Finjo não notar sarcasmo em sua última suposição.

— Dons? Então me diga por que você não enxerga outros mortos?

— Eu estou falando com um ser invisível, isso já é o suficiente.

Idiota, idiota, idiota, ela pensou. Fantasma lerdo irritante.

— É tocante saber que estou predominando em seus pensamentos — comento. — Mas é triste saber que é só com o intuito de me xingar.

Ela bufa, revirando os olhos.

— Não é você quem perdeu o sigilo da sua mente! — ela chuta um montinho de neve. — Por que você é tão irritante? Não é toa que o expulsaram do Céu... ou do Inferno.

— Therasia — ela estremece ao ouvir seu nome —, você sabe que eu nunca estive nesses lugares, se é que existem. Já esqueceu por que estou aqui, ao seu lado?

— Porque você não se lembra de quem é e precisa que alguém o ajude — resmunga. — O único problema é que parece que você está sempre me estudando. Eu não gosto disso, já é uma infelicidade saber que você ouve meus pensamentos.

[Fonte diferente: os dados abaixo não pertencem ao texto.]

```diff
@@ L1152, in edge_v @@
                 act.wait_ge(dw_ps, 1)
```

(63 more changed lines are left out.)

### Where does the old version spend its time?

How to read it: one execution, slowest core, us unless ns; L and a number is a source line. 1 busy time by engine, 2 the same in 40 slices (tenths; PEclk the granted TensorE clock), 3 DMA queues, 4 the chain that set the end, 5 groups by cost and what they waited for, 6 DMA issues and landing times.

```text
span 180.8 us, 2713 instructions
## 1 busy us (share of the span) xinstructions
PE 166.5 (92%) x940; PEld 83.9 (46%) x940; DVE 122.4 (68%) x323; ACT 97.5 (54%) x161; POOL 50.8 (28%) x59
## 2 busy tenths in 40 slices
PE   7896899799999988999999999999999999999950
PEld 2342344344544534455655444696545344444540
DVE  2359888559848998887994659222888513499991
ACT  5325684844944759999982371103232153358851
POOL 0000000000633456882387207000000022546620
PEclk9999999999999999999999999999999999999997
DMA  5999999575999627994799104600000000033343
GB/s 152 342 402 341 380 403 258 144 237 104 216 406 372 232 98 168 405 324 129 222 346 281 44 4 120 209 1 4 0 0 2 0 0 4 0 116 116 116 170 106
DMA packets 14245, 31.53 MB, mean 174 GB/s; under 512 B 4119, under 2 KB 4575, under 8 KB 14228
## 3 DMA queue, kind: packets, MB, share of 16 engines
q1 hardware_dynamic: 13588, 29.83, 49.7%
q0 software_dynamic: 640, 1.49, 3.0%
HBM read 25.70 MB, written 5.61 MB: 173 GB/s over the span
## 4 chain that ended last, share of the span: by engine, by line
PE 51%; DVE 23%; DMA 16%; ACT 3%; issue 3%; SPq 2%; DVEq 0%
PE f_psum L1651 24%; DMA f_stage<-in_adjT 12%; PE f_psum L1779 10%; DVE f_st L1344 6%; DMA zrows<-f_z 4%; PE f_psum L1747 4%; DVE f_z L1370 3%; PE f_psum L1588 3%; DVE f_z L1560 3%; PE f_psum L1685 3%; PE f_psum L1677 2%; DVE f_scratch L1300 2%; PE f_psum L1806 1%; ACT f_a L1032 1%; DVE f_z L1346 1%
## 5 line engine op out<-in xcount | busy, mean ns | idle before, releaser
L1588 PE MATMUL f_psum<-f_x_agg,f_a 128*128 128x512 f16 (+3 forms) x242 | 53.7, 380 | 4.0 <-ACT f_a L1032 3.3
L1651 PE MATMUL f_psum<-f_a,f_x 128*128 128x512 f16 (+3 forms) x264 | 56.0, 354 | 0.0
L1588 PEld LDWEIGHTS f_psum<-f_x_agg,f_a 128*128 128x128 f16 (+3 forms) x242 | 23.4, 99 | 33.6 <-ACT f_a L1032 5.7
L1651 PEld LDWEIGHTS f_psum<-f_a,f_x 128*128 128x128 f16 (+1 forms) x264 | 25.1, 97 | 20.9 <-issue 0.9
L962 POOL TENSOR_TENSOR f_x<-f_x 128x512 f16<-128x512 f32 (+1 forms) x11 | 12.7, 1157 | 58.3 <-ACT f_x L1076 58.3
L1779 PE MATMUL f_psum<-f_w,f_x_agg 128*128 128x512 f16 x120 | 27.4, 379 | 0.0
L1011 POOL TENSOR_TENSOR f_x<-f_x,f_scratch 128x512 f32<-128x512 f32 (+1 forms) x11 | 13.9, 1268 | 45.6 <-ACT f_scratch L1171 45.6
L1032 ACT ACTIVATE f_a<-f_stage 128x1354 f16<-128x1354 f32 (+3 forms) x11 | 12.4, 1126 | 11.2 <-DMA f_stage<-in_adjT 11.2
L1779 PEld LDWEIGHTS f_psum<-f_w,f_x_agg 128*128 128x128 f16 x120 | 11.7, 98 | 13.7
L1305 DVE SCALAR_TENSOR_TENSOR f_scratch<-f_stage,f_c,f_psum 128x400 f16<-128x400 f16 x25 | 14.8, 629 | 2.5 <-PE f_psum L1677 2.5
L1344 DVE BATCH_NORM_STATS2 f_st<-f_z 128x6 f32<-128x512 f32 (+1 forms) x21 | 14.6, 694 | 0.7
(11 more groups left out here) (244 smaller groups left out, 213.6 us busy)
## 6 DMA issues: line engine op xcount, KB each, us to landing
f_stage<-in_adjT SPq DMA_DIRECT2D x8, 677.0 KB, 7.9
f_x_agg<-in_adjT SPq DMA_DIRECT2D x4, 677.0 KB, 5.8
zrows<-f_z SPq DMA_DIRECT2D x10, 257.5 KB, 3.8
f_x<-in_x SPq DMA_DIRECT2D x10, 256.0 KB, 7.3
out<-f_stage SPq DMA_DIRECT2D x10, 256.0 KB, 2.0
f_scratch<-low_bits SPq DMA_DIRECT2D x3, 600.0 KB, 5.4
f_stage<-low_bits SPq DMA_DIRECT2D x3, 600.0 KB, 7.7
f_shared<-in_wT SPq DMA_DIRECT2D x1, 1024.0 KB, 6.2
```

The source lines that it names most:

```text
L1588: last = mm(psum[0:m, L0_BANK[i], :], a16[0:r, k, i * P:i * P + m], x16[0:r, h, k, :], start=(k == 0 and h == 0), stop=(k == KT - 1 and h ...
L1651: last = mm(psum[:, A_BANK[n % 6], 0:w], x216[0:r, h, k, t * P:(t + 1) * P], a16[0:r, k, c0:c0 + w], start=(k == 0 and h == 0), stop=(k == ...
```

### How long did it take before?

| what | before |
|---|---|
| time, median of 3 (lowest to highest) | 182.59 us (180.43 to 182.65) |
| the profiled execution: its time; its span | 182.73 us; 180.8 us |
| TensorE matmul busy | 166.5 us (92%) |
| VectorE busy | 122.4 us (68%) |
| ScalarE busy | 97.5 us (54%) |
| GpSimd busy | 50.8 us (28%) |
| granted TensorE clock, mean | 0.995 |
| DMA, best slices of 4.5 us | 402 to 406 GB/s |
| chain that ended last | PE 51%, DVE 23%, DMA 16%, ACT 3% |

Então a garota dos cabelos azuis não gosta de ser estudada? Deve ser por isso que ela nunca me responde decentemente. Mas não posso evitar, é a primeira que alguém pode me ver e eu realmente gostaria de entender o que está acontecendo. Infelizmente seus protestos não me impedirão correr atrás de respostas.

Continuamos seguindo em silêncio por vários passos.

— Você já me conheceu? Quero dizer, quando vivo.

— Eu não sei, Ed. Se já nos vimos, deve ter sido muito rápido, porque não lembro.

Há alguns minutos, lá no Memorial, ela parecia diferente. É como se ficasse mal-humorada de uma hora para a outra. É como se a perturbasse alguém tentar passar por sua muralha de pedra. Como se você pudesse fazer qualquer coisa a ela, menos tentar decifrá-la.

Decido ter uma conversa mais passiva com assuntos aleatórios e idiotas. Isso funciona até pararmos em frente de uma casa, lá pelas cinco e pouco da tarde. Therasia parece hesitante quando sobe os degraus até a porta e assim que entra na casa, a primeira coisa que vê é uma mulher com uma carranca. Pelas semelhanças físicas, penso que se trata da mãe dela.

— Por que não foi à escola hoje? — a mulher exige, zangada, com as mãos na cintura.

Therasia passa pela porta tranquilamente, ignorando a expressão de sua mãe.

— Não estava na hora — reponde, tirando o cachecol totalmente concentrada nessa ação. A maioria dos jovens fica preocupada quando seus pais ficam zangados, por que ela não?!

A expressão da mulher se suaviza, enquanto ela respira fundo.

— Você quase falhou no semestre passado, e seu pai não ficaria nem um pouco contente em saber que você faltou hoje.

Tirando o casaco, a filha faz uma careta.

— Quem se importa? — E passa pela mãe como se ela fosse invisível. Indo na direção das escadas, acrescenta: — Kyle faltou uma vez mês passado e ainda tem notas brilhantes.

Observando a garota dos cabelos azuis subir a escada dois degraus por vez, a mulher tenta contradizer:

— Kyle não...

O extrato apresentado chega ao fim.